Par conséquent, la crise mondiale a conduit à une forte réduction des déséquilibres globaux. Depuis 2009, l’ensemble des excédents des grands pays excédentaires a représenté moins de 2 % du PIB mondial (cf. graphique 1). L’ensemble des déficits des grands pays déficitaires a également été inférieure à 2 % du PIB mondial. Entre 2007 et 2012, l’excédent courant de la Chine est passé de 10,1 % à 2,3 % du PIB (cf. graphique 2). Sur la même période, le déficit courant des Etats-Unis est passé de 5 % à 2,8 % du PIB., l’excédent chinois et le déficit américain devraient représenter respectivement 0,32 % et 0,64 % du PIB mondial à la fin de l’année 2013.

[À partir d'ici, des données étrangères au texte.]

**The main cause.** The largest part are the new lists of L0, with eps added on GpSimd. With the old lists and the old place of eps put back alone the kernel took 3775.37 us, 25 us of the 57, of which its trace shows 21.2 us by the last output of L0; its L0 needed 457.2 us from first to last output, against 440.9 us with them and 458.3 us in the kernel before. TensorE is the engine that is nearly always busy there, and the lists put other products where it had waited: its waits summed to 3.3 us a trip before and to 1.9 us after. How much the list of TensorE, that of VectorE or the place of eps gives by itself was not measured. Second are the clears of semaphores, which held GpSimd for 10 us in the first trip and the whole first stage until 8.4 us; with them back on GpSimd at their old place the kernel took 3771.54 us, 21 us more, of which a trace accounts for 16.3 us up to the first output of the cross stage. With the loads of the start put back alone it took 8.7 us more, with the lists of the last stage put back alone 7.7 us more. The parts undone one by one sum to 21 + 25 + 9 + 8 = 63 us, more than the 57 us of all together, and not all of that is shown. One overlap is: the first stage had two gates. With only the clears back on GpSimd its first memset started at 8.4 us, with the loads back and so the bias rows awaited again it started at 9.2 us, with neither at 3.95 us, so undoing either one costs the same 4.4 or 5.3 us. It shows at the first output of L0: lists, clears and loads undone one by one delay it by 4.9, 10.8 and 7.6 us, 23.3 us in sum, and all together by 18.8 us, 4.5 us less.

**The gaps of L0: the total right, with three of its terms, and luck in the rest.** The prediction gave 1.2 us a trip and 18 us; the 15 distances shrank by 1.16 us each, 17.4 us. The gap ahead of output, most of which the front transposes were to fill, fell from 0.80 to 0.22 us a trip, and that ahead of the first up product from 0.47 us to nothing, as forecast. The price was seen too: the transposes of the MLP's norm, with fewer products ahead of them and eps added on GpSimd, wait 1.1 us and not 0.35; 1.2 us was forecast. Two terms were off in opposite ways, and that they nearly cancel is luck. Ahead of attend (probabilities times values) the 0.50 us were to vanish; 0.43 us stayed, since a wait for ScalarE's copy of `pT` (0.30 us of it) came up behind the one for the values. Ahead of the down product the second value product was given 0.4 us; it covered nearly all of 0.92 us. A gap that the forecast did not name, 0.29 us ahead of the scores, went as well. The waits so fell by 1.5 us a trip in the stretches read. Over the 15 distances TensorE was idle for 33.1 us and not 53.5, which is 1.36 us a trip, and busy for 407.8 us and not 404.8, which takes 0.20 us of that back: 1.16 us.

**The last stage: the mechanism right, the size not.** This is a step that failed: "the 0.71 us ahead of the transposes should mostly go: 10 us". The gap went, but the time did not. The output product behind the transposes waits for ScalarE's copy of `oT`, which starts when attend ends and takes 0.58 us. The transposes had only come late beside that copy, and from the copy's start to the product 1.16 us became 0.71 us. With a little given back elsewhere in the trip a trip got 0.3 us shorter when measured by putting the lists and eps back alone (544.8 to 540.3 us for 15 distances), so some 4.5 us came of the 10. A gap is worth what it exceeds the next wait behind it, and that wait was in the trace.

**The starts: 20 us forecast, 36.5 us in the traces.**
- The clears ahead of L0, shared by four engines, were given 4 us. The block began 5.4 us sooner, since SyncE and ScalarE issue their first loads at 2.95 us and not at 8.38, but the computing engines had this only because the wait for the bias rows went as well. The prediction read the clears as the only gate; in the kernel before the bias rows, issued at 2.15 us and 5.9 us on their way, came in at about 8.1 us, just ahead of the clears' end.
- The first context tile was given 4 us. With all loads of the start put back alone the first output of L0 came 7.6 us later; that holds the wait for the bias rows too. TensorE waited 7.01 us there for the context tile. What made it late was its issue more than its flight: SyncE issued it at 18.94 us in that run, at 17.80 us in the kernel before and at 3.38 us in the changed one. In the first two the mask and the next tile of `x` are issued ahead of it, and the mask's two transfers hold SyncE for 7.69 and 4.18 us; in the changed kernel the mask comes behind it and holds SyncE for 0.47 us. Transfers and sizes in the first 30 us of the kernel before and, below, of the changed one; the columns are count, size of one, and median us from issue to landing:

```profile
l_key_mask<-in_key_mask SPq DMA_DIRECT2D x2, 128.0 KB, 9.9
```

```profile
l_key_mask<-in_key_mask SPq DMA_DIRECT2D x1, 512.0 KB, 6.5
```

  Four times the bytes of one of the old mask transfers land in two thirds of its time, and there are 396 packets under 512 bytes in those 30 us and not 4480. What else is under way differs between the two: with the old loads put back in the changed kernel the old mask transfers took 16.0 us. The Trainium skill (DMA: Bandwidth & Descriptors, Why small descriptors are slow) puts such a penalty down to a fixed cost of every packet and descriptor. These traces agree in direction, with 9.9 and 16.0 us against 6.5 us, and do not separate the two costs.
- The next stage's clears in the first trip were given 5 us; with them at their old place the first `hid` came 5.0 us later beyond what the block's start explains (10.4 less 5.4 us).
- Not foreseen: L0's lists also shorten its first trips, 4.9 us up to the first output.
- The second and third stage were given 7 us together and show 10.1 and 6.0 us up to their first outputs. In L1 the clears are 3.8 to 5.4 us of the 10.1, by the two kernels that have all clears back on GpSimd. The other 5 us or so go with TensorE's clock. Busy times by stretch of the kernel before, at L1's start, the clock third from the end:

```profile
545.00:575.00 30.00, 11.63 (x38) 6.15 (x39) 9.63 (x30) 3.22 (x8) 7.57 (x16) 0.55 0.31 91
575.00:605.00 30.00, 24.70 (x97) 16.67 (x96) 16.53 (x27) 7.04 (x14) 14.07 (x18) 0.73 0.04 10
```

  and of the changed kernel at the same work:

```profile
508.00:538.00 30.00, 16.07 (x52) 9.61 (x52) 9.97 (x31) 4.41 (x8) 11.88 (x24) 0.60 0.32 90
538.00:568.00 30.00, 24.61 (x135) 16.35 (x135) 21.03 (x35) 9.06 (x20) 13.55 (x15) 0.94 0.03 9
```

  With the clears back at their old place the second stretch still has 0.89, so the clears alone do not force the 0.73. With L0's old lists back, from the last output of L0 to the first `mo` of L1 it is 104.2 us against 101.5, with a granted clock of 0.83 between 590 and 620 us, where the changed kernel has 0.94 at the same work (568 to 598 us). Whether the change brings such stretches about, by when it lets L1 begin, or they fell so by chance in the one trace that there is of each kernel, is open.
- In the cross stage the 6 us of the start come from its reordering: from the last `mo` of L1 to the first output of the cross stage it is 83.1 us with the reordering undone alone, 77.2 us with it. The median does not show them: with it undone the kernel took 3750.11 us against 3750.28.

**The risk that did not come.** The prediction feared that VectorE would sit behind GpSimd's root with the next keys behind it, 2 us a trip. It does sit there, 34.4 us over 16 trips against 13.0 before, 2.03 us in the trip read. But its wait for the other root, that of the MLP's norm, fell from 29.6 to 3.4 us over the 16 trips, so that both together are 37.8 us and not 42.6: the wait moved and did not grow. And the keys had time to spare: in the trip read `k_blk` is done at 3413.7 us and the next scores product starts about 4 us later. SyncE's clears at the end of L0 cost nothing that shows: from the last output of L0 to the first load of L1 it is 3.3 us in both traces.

Si plusieurs études ont cherché à préciser le lien entre les déséquilibres globaux et la récente crise mondiale, peu d'analyses ont observé l'évolution des premiers depuis que celle-ci a éclaté. Joshua Aizenman, Yothin Jinjarak et Nancy Marion (2013, 2014) ont observé un échantillon de 95 pays, dont 30 pays-membres de l’OCDE. Ils constatent que la crise financière a entraîné un changement structurel dans la relation entre les comptes courants et les facteurs économiques : avant la crise financière, les excédents courants étaient positivement corrélés avec les réserves de change, avec les échanges extérieurs et avec le déficit courant des Etats-Unis ; après la crise financière, les deux premières corrélations disparaissent et la corrélation avec la demande américaine devient négative. Les Etats-Unis ne semblent ainsi plus jouer un rôle important comme demandeur en dernier ressort depuis 2006. Le rééquilibrage des comptes courants s’est également accompagné de profonds changements dans l’accumulation des réserves de change. L’inévitable appréciation du renminbi va déprimer davantage le rendement des actifs libellés en dollars. Le déclin dans le stock de devises détenu par la Chine que l’on a pu observer suite à la crise est essentiellement impulsé par une nouvelle vague d’IDE à destination des pays en développement. Il s’explique précisément par une volonté de détenir des actifs étrangers à plus hauts rendements. Puisque, d’une part, la Chine est incitée à ne plus fonder sa croissance économique sur la demande extérieure et, d’autre part, la détention de réserves de change se révèle coûteuse, Joshua Aizenman et ses coauteurs en concluent que la persistance d’excédents modérés et le faible rythme d’accumulation de change pourraient désormais constituer des caractéristiques durables de l’économie chinoise.
Références
AIZENMAN, Joshua, Yothin JINJARAK & Nancy P. MARION (2013), « China's growth, stability, and use of international reserves », NBER Working paper, n° 19739.
BRENDER, Anton & Florence PISANI (2007), Les Déséquilibres financiers internationaux, La Découverte.
DOOLEY, Michael P., David FOLKERTS-LANDAU & Peter GARBER (2003), « An essay on the revived Bretton Woods system », NBER working paper, n° 9971, septembre.
OBSTFELD, Maurice, & Kenneth ROGOFF (2005), « Global current account imbalances and exchange rate adjustments », Brookings Papers on Economics Activity, n° 2005/1.